Student Profiles

Andrew HartnettAndrew Hartnett

Physics
Class of 2008

A first-year graduate student at Princeton, Hartnett is pursuing a Ph.D. in physics. He laid the foundation for his current specialty, biophysics, through research he performed as an undergraduate in the honors program.

Many of my graduate school classmates went to high-powered schools, but few had the opportunities afforded to me by Notre Dame’s honors program and none look back on their undergraduate experience with the same excitement as I do as a Notre Dame alumnus. I think that it is truly special to find a program that provides unparalleled opportunities for intellectual growth within a community that values our development as well-rounded adults.

For many of us, Professor Neil Delaney was like a second advisor. That was an incredible resource. There was a deep trust in us as students—the program is built on the understanding that we are excited and motivated to do real research.As a result, the honors program was there to open doors and help us when we needed it but also stayed out of the way and gave us the flexibility to carve our own trail. I’m very appreciative of that.

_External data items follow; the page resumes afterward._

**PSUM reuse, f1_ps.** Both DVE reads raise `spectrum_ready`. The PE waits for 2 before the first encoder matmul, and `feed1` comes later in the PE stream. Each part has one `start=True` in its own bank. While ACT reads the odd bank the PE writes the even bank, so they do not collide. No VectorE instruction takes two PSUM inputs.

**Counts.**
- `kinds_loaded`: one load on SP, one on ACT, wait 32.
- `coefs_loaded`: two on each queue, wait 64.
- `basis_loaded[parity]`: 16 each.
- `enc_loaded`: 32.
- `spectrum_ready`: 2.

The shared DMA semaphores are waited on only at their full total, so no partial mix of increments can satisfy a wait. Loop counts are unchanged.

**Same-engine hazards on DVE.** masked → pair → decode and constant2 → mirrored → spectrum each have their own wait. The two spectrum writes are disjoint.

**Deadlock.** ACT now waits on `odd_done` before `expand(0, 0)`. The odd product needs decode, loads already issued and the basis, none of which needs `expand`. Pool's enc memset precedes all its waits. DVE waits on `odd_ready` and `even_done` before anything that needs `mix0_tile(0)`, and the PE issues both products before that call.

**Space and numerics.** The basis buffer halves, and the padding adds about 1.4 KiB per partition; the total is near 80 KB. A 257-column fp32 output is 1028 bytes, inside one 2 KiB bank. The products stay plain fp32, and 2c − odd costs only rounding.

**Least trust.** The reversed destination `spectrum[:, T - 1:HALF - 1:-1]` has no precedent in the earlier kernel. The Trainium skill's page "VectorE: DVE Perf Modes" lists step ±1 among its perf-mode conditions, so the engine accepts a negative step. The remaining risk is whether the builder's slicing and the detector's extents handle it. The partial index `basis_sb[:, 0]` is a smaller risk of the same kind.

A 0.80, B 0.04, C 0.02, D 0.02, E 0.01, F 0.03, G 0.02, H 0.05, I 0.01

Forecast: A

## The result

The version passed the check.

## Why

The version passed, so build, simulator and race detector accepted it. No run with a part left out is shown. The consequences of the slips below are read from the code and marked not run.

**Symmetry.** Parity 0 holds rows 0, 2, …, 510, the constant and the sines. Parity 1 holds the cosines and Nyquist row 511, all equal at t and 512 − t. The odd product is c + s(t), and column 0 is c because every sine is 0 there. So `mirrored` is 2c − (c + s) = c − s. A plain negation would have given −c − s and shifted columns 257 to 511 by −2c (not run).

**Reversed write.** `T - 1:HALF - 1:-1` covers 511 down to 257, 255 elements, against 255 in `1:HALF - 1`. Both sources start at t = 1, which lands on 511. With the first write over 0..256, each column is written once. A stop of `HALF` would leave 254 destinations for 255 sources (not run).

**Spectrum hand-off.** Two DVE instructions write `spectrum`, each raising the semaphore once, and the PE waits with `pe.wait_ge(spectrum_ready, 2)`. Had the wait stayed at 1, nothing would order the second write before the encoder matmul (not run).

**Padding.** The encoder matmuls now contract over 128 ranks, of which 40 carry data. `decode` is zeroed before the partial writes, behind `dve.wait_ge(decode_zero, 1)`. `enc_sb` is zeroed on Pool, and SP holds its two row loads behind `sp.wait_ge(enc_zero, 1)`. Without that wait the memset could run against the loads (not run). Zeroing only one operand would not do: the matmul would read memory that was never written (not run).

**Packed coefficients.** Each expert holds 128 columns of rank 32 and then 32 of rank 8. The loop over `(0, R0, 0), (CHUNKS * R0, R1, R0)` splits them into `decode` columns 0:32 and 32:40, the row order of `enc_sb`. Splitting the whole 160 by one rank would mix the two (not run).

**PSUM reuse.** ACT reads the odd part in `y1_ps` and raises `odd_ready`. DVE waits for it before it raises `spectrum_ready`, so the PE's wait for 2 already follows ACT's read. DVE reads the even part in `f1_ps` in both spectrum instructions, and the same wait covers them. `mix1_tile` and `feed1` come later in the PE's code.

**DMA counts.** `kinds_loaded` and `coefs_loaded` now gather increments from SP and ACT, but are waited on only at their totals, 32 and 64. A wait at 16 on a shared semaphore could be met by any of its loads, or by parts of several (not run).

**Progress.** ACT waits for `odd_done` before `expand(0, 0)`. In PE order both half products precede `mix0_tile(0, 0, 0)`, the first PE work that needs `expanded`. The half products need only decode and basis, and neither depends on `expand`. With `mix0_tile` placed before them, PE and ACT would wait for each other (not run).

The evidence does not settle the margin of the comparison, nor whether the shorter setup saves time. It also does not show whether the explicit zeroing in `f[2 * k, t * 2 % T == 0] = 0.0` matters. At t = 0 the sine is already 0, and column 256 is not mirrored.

That sort of flexibility has helped me realize my potential as a scientist. For example, the honors program paid for summer cancer treatment research at MIT that I did as an undergraduate. A professor there was willing to work with me, but he couldn’t pay me.

I was studying in Rome at the time and sent Professor Delaney an email explaining the situation, and the next thing I knew there was a check in the mail to pay for my summer housing. The opportunity to go work with world experts on a cutting-edge project that I was truly excited about completely changed my academic path.Beyond getting me into grad school and being the subject of my senior thesis, my summer research experience showed me that I could build a career using physics to impact medical care.

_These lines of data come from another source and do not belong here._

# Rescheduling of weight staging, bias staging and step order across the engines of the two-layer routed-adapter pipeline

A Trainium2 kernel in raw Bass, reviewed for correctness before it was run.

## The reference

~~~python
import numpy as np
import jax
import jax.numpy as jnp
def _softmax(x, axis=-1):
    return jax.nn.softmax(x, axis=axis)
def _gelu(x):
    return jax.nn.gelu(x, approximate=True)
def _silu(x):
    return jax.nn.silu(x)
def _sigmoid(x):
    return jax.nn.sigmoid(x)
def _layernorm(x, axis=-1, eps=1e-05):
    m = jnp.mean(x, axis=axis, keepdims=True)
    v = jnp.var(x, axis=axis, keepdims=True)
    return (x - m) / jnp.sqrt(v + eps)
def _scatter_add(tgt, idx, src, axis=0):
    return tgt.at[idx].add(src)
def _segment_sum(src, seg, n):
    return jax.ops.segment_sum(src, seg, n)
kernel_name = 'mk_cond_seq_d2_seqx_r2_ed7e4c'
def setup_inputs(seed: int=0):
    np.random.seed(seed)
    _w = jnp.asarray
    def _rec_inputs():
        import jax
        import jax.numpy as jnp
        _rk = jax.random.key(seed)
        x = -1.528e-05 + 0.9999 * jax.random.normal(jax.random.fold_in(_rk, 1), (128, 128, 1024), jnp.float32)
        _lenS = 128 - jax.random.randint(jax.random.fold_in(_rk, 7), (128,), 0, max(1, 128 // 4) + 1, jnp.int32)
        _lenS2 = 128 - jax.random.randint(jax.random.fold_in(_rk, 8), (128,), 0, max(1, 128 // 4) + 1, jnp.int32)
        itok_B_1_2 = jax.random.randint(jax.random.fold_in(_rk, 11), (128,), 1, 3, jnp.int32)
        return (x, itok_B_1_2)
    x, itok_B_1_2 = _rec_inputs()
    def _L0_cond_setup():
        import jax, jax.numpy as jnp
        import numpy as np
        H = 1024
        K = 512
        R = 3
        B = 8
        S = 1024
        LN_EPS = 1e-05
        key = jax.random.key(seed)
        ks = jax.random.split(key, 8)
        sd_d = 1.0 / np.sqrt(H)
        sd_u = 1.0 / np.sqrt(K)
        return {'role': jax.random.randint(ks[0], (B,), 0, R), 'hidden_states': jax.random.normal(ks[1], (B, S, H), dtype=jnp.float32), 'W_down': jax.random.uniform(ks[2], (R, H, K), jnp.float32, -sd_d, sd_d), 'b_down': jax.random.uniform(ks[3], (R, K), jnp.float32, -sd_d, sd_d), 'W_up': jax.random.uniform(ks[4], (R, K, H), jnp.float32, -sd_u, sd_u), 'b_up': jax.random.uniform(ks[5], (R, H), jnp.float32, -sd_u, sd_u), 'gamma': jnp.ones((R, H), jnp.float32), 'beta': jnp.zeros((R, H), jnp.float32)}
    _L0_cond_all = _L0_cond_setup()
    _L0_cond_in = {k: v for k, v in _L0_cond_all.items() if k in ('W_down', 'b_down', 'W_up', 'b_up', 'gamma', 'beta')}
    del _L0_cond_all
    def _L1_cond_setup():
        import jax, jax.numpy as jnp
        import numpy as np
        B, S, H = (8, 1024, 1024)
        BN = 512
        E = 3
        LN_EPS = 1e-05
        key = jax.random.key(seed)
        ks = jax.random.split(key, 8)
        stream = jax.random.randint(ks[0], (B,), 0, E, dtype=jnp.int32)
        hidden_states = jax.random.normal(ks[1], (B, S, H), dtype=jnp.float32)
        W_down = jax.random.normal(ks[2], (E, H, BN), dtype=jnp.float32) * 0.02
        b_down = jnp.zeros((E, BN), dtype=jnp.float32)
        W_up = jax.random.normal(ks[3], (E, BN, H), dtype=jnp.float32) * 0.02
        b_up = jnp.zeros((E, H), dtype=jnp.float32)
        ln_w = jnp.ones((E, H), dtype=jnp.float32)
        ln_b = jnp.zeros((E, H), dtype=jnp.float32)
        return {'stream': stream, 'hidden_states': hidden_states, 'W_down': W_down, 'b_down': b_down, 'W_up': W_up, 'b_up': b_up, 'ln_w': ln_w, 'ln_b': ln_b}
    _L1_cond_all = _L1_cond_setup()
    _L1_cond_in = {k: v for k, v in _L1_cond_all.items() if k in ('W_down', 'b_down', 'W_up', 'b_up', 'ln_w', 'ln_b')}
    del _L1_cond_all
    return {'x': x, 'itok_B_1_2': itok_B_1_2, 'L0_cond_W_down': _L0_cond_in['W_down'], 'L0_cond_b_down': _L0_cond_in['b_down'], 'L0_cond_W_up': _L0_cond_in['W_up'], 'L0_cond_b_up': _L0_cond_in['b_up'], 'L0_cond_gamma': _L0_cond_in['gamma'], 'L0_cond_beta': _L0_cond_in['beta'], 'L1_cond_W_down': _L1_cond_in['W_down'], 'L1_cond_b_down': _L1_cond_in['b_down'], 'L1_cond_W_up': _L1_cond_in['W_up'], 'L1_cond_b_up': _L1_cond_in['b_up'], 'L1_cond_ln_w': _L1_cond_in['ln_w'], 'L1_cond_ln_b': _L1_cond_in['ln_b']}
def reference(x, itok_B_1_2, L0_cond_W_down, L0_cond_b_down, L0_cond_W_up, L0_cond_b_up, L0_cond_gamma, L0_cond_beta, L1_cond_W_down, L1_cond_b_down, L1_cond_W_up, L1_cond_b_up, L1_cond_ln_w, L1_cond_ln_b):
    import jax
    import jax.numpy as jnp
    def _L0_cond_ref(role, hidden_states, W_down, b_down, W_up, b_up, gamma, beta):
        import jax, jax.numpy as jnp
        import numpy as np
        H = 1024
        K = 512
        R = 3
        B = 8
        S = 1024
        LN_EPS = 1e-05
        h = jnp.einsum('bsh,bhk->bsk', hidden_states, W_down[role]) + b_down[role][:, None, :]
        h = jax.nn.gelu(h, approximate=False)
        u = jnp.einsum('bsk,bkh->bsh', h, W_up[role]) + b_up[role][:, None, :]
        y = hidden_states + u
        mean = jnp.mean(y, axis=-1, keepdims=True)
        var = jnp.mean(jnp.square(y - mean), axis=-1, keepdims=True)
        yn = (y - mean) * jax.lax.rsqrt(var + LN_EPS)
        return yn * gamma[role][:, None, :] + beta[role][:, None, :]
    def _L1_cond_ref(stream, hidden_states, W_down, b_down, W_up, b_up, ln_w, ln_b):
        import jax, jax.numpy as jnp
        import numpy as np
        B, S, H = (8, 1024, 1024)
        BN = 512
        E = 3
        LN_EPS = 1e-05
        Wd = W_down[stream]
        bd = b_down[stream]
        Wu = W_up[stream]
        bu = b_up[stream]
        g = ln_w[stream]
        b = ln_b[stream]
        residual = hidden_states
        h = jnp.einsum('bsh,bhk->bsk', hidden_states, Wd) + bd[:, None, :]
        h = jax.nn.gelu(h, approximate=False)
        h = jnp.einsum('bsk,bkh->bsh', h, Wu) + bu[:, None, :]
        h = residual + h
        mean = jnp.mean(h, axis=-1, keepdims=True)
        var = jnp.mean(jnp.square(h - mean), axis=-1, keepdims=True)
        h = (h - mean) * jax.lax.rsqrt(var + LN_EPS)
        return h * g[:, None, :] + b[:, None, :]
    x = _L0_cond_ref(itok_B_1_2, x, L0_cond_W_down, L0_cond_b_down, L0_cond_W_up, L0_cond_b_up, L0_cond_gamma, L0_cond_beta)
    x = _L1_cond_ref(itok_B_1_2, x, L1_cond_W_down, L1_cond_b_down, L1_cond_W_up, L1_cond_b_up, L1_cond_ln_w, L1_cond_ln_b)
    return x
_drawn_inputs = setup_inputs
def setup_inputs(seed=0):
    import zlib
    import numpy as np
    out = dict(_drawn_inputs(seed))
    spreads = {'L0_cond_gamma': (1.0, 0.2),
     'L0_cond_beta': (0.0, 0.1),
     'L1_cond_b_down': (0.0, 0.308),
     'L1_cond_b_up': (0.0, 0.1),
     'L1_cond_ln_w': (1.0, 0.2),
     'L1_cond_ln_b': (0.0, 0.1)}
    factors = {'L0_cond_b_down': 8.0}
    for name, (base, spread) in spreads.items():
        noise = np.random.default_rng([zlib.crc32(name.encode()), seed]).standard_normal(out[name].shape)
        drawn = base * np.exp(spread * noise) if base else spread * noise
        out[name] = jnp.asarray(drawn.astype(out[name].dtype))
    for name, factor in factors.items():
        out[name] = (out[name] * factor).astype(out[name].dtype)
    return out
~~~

Conventional radiation therapy uses X-rays. You’re radiating a tremendous amount of healthy tissue, and you have some classes of patients—including young children and the elderly—who are more vulnerable to that type of treatment.

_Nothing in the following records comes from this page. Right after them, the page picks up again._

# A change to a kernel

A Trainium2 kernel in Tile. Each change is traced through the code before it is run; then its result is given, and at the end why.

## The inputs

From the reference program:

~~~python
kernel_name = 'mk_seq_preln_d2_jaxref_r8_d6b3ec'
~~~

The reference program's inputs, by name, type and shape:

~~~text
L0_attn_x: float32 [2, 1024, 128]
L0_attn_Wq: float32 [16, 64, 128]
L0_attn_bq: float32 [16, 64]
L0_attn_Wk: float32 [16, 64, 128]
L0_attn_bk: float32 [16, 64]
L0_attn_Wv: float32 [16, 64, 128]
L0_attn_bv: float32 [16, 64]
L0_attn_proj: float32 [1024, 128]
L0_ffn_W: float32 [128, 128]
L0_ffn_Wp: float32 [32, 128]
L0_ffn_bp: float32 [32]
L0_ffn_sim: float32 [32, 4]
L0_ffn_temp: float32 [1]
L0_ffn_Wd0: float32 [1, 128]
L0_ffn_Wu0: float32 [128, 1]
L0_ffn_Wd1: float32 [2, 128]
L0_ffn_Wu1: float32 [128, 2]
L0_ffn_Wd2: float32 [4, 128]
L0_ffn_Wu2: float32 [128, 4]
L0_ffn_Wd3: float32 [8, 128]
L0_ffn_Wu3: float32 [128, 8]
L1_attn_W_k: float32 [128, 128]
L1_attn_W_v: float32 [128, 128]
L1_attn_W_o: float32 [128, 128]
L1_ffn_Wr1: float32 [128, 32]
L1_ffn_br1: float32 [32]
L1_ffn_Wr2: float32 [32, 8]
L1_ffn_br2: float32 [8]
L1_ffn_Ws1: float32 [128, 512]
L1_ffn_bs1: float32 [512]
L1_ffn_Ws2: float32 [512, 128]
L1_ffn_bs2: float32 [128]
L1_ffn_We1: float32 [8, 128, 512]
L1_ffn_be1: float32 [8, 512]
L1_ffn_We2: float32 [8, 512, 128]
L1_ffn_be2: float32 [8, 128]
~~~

One of the emerging treatment technologies is called proton radiotherapy. You shoot protons, instead of electrons, at tumors. A team of physicists has designed a compact, superconducting accelerator that costs approximately $15 million—about a tenth of the price of previous systems. The whole idea is to make this type of treatment more widely available. My undergraduate research dealt specifically with the design of a channel to get protons out of the accelerator and to the patient.

Beyond this experience, the honors program provided me with a broad knowledge base that's been invaluable. In science, you have to get people excited in order to get funding. The ability to communicate extremely technical ideas to a general audience and to understand how you can connect your discipline with a wide variety of others—history, biology, and art, to name a few—is fantastic.